Aries | It may not be easy to make a mess out of your life this year, but things will definitely get even messier when you get a total do-over to “Live Your Best Life.”
Taurus | Your love of singing live and rousing speeches will be exposed when your bosses insist you attend one of the words-only sessions on Wall Street.
Gemini | There’s no greater honor than to finally deliver what you promised your American mother for over 60 years.
Cancer | You will finally realize that the human brain is kind of a compromised device when you can’t conjure up an Internet escape hatch.
Leo | You may wonder about the severity of the effects of your ingestion of so many bad people’s blood this year, but you’re sure it’s okay.
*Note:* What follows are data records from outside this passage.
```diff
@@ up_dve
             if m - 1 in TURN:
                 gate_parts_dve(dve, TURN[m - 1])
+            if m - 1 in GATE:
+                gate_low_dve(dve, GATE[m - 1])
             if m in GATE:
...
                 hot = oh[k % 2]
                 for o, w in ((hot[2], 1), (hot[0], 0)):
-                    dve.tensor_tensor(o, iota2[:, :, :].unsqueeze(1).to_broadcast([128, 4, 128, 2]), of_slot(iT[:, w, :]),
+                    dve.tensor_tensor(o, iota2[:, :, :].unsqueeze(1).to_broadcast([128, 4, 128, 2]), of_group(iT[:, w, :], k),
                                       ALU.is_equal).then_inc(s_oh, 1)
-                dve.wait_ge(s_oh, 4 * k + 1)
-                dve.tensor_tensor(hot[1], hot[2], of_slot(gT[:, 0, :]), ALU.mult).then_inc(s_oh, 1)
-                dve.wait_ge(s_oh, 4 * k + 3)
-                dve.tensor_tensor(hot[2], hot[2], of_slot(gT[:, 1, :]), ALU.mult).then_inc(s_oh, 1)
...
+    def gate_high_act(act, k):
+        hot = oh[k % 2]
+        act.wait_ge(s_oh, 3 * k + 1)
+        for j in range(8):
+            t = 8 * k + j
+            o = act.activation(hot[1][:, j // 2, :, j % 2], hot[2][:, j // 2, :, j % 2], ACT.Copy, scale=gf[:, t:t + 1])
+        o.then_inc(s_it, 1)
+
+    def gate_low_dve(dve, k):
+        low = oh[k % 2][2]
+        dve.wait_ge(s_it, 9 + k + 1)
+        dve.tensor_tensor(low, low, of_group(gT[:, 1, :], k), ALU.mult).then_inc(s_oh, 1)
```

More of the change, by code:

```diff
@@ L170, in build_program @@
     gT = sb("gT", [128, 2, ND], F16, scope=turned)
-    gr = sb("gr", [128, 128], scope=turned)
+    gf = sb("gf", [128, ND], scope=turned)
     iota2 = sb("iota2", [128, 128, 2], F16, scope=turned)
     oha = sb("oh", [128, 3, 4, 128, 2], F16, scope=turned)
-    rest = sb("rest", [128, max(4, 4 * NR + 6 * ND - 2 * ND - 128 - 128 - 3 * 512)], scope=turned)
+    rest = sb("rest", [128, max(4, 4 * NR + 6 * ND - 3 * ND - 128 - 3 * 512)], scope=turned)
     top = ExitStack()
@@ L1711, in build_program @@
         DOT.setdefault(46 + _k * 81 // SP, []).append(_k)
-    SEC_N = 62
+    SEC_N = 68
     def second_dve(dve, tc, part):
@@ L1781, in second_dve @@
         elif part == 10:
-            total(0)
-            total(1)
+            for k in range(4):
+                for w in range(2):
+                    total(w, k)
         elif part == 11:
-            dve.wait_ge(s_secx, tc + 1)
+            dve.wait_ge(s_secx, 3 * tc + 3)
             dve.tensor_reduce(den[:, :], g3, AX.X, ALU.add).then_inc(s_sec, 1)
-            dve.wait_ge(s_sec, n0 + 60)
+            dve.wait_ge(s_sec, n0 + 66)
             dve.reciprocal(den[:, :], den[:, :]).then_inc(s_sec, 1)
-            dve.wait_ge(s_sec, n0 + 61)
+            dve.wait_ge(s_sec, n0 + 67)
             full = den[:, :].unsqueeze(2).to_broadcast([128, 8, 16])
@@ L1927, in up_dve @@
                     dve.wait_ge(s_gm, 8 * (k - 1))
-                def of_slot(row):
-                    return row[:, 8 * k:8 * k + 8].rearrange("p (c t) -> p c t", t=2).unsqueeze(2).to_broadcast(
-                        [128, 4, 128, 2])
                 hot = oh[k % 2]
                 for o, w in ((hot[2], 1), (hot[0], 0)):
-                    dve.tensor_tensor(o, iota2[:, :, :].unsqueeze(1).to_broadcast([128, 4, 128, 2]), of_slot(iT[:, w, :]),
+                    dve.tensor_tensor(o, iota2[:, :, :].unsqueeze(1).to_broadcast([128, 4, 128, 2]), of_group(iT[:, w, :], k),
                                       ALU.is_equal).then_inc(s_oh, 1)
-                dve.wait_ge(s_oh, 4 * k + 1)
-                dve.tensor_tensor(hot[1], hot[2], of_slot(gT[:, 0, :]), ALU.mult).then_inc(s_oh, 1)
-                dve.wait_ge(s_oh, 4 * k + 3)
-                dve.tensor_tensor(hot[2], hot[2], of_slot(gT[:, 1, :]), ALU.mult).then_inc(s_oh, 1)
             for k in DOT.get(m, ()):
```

Virgo | Despite all odds, there won’t be anymore deaths by volcano in your lifetime, but take heart: There’s a good chance that large numbers of lives will be ended in the next century, because that’s the way the nation’s future is going.
Libra | It’s time to put an end to all these false reasons that you love and trust someone. People just aren’t that stupid.
Scorpio | Unless you have a videotape of “Nine To Five” that will mysteriously show up at your front door, you’ll probably get fired from the front desk next week.
Sagittarius | The year 2021 will be the year in which you realize the real reason you loved your childhood pet, another dog named Stupefy.
Capricorn | Catch your ship early, or else you’ll be stranded on the side of a moonless reef.
Aquarius | For the last 25 years, you’ve lived in a house under a jagged crucifix with only a cupboard and a termite-riddled coffee table for walls.